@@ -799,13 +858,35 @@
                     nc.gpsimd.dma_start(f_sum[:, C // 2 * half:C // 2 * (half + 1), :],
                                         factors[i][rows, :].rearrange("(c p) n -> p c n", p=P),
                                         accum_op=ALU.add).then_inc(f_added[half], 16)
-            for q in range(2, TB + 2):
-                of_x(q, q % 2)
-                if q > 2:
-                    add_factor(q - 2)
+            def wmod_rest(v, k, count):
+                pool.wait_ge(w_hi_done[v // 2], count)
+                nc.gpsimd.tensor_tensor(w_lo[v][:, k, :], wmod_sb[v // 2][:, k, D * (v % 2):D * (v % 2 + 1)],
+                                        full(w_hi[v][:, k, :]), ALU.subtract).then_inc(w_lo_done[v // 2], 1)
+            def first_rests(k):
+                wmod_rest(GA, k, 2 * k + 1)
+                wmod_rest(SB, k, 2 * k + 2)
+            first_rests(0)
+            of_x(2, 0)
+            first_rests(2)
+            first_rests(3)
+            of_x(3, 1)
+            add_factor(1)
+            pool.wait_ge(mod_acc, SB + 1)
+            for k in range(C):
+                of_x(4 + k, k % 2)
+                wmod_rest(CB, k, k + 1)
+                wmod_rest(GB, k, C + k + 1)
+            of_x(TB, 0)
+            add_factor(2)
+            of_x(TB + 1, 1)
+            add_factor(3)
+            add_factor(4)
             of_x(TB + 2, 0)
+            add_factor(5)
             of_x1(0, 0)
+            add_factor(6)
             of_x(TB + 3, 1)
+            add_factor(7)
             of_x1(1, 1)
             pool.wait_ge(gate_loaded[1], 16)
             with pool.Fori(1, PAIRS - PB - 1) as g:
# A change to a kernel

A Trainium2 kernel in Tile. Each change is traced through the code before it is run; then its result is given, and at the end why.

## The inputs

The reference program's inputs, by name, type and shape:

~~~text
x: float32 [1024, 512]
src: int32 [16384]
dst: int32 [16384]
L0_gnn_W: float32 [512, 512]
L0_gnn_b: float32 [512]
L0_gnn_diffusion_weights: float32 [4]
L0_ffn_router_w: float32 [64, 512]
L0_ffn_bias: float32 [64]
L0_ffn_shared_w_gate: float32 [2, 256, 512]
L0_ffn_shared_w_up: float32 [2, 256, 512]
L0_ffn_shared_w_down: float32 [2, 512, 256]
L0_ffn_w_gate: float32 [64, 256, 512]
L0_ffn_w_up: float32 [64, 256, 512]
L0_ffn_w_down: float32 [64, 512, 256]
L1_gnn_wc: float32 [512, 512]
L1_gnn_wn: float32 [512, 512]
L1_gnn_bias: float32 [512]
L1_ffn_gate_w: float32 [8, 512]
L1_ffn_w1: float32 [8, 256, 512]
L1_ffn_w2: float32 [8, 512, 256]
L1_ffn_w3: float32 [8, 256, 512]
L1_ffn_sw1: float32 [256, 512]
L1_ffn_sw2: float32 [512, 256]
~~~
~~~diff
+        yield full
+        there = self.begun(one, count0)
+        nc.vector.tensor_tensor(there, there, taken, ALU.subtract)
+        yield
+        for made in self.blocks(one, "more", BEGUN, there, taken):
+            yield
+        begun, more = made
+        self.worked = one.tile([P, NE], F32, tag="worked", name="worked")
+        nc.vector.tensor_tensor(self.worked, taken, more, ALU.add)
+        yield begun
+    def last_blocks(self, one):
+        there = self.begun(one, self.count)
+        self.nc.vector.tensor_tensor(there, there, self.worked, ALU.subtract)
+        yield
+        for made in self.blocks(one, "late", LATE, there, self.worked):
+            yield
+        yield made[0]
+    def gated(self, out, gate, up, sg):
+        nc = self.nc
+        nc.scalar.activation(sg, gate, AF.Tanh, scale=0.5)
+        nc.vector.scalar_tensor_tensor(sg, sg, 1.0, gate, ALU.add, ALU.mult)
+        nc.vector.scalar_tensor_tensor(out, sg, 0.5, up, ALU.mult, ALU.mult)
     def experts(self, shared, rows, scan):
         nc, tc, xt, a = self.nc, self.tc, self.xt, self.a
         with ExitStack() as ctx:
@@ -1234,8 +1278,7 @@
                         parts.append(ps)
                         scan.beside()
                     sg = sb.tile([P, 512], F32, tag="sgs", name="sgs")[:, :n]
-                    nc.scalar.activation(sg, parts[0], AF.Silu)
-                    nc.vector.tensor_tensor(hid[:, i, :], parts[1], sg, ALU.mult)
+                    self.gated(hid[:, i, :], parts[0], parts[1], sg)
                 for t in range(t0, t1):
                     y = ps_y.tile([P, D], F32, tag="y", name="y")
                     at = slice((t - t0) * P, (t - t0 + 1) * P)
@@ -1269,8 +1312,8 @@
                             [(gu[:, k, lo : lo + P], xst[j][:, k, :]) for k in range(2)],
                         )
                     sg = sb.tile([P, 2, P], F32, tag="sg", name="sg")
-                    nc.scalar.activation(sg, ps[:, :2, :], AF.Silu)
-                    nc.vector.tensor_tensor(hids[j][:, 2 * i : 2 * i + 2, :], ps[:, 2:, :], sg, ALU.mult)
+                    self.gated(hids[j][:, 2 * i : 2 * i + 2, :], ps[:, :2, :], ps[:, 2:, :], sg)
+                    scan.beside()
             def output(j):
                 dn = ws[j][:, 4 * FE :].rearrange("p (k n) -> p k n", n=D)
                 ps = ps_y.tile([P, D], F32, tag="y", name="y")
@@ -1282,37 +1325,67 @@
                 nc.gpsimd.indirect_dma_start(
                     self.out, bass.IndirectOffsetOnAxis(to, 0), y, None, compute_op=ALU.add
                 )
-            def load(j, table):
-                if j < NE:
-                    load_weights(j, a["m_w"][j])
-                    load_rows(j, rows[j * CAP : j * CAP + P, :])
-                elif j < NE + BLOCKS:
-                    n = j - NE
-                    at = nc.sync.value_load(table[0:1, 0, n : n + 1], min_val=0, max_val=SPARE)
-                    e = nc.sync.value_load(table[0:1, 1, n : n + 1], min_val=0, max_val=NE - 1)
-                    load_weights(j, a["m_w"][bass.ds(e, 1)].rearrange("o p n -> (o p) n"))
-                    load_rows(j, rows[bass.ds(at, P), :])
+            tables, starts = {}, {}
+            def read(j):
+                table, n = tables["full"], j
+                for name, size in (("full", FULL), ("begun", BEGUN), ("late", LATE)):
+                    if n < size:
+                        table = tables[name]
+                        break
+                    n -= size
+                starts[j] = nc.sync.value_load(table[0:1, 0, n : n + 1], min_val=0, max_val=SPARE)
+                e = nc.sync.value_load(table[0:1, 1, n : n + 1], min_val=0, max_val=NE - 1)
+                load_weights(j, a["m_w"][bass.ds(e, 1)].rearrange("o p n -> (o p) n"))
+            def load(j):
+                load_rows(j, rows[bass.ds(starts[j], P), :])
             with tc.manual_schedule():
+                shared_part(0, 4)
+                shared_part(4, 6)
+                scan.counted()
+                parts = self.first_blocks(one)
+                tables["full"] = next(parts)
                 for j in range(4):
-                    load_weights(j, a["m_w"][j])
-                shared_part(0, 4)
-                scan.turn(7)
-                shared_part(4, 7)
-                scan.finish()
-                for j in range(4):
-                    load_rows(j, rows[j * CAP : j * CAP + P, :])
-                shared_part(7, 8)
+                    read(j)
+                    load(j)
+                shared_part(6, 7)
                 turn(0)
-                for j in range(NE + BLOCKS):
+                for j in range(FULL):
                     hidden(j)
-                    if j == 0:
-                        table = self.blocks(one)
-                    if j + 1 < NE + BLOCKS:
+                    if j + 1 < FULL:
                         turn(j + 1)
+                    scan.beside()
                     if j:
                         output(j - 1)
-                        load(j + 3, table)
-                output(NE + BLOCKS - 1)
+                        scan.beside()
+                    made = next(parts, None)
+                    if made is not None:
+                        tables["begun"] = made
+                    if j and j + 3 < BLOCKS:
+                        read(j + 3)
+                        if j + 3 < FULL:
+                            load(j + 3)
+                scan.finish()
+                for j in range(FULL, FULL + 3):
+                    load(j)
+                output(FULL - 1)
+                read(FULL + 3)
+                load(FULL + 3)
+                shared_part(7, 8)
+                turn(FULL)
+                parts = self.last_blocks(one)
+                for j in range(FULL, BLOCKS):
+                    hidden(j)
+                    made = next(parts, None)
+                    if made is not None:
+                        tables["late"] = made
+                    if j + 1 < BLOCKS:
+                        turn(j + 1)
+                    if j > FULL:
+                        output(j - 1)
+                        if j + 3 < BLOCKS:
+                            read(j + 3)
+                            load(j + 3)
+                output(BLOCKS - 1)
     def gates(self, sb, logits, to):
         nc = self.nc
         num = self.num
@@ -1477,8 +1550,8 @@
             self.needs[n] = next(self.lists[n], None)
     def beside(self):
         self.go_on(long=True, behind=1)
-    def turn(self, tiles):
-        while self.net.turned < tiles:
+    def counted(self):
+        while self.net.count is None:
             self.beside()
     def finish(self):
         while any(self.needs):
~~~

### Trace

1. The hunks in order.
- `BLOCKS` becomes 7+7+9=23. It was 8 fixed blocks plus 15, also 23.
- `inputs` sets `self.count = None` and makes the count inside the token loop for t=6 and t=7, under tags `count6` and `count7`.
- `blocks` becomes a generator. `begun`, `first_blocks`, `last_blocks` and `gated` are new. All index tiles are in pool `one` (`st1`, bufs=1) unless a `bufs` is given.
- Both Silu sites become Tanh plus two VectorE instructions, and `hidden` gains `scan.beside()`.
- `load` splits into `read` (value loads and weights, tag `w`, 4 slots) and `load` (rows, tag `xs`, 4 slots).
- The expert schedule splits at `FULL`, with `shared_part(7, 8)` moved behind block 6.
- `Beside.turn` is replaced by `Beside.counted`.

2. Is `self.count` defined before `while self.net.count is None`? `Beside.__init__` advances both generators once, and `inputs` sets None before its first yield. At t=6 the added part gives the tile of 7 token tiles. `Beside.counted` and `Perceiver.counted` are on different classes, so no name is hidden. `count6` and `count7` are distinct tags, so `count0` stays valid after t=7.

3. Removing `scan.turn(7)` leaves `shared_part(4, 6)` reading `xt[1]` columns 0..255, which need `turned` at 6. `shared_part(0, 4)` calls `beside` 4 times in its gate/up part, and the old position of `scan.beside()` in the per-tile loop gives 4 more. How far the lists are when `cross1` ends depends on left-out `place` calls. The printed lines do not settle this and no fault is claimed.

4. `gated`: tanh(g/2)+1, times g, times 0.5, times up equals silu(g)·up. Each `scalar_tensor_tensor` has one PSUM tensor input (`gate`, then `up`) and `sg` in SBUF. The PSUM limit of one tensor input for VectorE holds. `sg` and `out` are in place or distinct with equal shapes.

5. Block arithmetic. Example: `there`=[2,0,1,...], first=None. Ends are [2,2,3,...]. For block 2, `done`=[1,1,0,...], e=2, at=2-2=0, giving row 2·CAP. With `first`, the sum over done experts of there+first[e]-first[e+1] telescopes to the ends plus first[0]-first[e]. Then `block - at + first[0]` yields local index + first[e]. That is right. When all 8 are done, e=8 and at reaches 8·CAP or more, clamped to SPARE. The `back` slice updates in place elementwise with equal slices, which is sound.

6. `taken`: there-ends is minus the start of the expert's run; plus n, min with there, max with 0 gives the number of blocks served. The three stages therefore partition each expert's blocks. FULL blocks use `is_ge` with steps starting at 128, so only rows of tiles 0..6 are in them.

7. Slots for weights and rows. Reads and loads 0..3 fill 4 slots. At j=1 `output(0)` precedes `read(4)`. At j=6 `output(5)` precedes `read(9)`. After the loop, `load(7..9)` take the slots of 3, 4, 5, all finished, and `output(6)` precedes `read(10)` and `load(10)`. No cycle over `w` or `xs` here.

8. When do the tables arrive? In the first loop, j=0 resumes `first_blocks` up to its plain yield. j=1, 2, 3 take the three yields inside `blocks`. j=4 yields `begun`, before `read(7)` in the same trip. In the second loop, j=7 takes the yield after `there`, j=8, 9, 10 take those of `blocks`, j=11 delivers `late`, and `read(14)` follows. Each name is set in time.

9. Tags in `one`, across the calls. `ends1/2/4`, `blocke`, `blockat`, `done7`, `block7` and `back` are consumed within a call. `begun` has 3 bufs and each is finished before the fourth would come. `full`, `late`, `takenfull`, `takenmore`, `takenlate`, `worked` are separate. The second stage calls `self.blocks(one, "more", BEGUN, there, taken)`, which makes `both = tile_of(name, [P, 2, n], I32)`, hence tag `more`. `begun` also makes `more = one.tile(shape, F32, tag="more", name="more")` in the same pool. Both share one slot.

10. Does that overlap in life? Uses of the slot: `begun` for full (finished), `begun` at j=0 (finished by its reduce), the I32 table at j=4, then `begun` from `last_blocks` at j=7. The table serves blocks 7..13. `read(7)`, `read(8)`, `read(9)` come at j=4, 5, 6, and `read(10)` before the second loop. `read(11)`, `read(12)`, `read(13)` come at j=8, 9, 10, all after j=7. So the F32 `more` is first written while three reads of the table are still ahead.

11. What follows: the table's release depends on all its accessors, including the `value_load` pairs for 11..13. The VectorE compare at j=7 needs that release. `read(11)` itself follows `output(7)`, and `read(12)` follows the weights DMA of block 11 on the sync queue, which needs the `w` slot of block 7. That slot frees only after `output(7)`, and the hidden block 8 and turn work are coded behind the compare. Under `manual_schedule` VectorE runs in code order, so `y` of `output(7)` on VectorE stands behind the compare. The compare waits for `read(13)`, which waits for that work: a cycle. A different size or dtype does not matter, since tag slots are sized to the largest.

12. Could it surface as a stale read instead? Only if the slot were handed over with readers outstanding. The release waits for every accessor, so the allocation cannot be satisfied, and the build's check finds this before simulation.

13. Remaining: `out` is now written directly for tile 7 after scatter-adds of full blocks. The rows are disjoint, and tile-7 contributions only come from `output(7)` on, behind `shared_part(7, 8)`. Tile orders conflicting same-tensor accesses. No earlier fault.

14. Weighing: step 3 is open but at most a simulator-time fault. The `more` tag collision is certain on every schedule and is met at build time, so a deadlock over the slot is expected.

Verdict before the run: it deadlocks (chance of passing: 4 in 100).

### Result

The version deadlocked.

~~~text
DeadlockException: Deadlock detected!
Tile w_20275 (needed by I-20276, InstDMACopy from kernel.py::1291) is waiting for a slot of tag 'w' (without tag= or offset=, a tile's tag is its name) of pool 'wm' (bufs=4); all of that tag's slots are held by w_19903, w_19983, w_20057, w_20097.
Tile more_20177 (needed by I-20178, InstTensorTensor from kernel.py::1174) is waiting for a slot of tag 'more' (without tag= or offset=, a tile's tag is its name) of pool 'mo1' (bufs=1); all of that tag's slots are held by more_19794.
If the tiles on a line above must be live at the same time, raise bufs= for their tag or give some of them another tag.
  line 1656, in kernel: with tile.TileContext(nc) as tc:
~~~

━━━━

What you have to do:
Only the lines above starting with the one with "valid after t=7." and going through the one with "are in them." are to be copied, word for word and with both ends kept.

Answer box:
2. Is `self.count` defined before `while self.net.count is None`? `Beside.__init__` advances both generators once, and `inputs` sets None before its first yield. At t=6 the added part gives the tile of 7 token tiles. `Beside.counted` and `Perceiver.counted` are on different classes, so no name is hidden. `count6` and `count7` are distinct tags, so `count0` stays valid after t=7.

3. Removing `scan.turn(7)` leaves `shared_part(4, 6)` reading `xt[1]` columns 0..255, which need `turned` at 6. `shared_part(0, 4)` calls `beside` 4 times in its gate/up part, and the old position of `scan.beside()` in the per-tile loop gives 4 more. How far the lists are when `cross1` ends depends on left-out `place` calls. The printed lines do not settle this and no fault is claimed.

4. `gated`: tanh(g/2)+1, times g, times 0.5, times up equals silu(g)·up. Each `scalar_tensor_tensor` has one PSUM tensor input (`gate`, then `up`) and `sg` in SBUF. The PSUM limit of one tensor input for VectorE holds. `sg` and `out` are in place or distinct with equal shapes.

5. Block arithmetic. Example: `there`=[2,0,1,...], first=None. Ends are [2,2,3,...]. For block 2, `done`=[1,1,0,...], e=2, at=2-2=0, giving row 2·CAP. With `first`, the sum over done experts of there+first[e]-first[e+1] telescopes to the ends plus first[0]-first[e]. Then `block - at + first[0]` yields local index + first[e]. That is right. When all 8 are done, e=8 and at reaches 8·CAP or more, clamped to SPARE. The `back` slice updates in place elementwise with equal slices, which is sound.

6. `taken`: there-ends is minus the start of the expert's run; plus n, min with there, max with 0 gives the number of blocks served. The three stages therefore partition each expert's blocks. FULL blocks use `is_ge` with steps starting at 128, so only rows of tiles 0..6 are in them.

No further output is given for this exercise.